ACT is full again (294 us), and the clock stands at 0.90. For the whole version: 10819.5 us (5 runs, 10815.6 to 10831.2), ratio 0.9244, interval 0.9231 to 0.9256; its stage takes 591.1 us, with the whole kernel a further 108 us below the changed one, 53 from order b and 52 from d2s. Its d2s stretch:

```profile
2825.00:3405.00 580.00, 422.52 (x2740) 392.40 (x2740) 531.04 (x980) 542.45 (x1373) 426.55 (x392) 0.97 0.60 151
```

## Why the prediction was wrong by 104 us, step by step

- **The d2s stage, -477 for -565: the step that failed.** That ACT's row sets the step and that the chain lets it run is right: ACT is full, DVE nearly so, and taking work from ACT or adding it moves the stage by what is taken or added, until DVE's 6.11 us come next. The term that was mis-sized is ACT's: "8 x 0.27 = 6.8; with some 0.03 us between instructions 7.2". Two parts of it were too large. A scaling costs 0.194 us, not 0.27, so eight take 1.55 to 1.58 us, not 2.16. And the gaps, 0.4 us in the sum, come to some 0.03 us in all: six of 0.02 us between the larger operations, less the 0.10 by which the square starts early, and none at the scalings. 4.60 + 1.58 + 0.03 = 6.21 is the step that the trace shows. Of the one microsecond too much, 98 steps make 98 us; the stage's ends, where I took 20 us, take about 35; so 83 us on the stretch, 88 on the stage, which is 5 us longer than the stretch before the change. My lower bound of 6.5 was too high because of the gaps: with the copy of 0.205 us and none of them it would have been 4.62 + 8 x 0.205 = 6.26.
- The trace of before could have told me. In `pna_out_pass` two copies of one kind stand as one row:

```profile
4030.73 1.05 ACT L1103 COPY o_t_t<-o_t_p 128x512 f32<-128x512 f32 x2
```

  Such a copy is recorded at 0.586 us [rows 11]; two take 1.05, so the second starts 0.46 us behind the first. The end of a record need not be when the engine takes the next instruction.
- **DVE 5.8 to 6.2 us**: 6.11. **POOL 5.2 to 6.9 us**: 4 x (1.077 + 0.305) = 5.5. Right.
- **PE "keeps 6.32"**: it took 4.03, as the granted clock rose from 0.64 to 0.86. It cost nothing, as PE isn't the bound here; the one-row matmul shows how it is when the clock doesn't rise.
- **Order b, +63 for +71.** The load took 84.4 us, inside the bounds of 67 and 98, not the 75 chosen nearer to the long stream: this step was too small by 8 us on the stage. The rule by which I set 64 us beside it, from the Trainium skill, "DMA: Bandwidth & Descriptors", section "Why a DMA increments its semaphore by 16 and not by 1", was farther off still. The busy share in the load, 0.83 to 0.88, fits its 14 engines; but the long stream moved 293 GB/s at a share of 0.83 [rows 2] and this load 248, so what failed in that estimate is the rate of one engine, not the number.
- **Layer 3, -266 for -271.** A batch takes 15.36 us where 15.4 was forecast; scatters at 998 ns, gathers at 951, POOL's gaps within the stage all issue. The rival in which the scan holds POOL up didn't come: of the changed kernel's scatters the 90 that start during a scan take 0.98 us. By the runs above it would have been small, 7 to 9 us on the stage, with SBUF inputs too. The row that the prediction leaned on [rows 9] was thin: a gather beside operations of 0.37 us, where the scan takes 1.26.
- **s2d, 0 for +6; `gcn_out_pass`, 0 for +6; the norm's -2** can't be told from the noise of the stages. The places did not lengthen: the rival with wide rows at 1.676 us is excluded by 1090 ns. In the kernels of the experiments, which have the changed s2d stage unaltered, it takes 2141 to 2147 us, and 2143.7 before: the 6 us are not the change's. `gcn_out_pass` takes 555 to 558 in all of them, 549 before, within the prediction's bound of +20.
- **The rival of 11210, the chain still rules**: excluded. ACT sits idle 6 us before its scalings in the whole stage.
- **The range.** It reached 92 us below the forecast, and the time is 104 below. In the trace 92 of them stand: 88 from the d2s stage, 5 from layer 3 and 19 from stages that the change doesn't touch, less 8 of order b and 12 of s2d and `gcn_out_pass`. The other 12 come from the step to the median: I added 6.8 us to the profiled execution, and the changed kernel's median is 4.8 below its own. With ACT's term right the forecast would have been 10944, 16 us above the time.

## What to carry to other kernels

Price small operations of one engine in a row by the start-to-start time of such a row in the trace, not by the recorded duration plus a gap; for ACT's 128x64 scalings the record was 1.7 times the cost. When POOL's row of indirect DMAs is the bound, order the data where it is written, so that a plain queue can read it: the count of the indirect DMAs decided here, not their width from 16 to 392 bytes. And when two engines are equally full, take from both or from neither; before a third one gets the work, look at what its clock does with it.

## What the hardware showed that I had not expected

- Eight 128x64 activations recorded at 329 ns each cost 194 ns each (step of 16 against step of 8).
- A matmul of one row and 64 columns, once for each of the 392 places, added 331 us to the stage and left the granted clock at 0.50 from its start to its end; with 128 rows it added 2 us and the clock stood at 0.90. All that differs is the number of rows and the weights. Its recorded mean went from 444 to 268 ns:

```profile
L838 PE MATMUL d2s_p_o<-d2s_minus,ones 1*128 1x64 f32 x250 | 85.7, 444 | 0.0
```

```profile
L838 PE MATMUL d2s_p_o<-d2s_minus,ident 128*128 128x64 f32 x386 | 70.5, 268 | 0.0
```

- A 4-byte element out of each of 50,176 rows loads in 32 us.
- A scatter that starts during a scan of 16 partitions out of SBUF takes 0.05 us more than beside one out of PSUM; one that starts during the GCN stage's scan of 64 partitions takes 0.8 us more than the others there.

+ + + + +

> **TO DO**: Examine the records and pull out every line where the string "places" occurs.

> **TASK SOLUTION**:
- **s2d, 0 for +6; `gcn_out_pass`, 0 for +6; the norm's -2** can't be told from the noise of the stages. The places did not lengthen: the rival with wide rows at 1.676 us is excluded by 1090 ns. In the kernels of the experiments, which have the changed s2d stage unaltered, it takes 2141 to 2147 us, and 2143.7 before: the 6 us are not the change's. `gcn_out_pass` takes 555 to 558 in all of them, 549 before, within the prediction's bound of +20.
- A matmul of one row and 64 columns, once for each of the 392 places, added 331 us to the stage and left the granted clock at 0.50 from its start to its end; with 128 rows it added 2 us and the clock stood at 0.90. All that differs is the number of rows and the weights. Its recorded mean went from 444 to 268 ns:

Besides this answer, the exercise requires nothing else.